Be very careful with “cocky funny” in text, remember you are not there smiling & kinoing her, thus letting her know it’s only a tease! It should be jumping out of the text.
Notice how she answers her texts, is it long and elaborate, keep at it. If it seems like the texts are not hitting the right spot with her, there are long time lapses or short answers, move swiftly over to phone before a negative “no” ladder is built up. Also note, for foreign girls sometimes it’s easier for them than talking over the phone, coz they have the text right there in front of them, but sometimes, if they don’t “get it” it’s better to talk, need to gauge that on a case by case basis.
It’s good to mirror the style of your correspondent. If she’s brief, be brief.
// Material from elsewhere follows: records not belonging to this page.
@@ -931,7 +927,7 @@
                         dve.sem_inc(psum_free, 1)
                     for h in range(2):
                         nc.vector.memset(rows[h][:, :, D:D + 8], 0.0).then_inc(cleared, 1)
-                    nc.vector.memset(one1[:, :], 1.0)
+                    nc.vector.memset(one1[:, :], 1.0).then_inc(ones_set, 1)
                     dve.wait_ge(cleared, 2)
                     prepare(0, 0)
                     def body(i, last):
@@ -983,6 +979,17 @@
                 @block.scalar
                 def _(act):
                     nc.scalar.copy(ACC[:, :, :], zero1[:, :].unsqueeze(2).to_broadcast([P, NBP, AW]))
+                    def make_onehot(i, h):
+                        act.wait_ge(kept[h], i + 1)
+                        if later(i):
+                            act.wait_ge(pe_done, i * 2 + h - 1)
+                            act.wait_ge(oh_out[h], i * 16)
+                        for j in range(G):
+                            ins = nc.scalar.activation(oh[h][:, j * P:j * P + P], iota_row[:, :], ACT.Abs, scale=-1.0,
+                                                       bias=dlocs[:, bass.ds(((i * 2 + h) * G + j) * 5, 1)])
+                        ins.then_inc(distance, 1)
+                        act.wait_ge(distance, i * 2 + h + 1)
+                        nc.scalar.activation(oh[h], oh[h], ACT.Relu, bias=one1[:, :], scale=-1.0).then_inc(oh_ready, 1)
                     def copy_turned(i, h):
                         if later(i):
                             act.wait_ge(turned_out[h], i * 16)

If she’s chatty be chatty. But always stay one energy level above her. If she doesn’t ever use smiley’s or lol’s don’t use them. Use punctuation and “haha”!!!! If she never “x”s you only “x” when she’s been good. Choose a word she uses in her text and use it back, pick up on subtle writing styles, notice, does she use punctuations at all, is there a gap between one sentence and another or does she write like this,without any gaps at all.
Our goal is to establish the concept that “we are alike”. In fact using “we” is very powerful. Whenever we can, it’s good to use “we” instead of “you and I”. It establishes a connection in a very powerful and subtle way. “when can we get together?” says something very different to “when are you free?” it assumes that we both are participating in mutual process of “getting together”. She’s not being “asked out”.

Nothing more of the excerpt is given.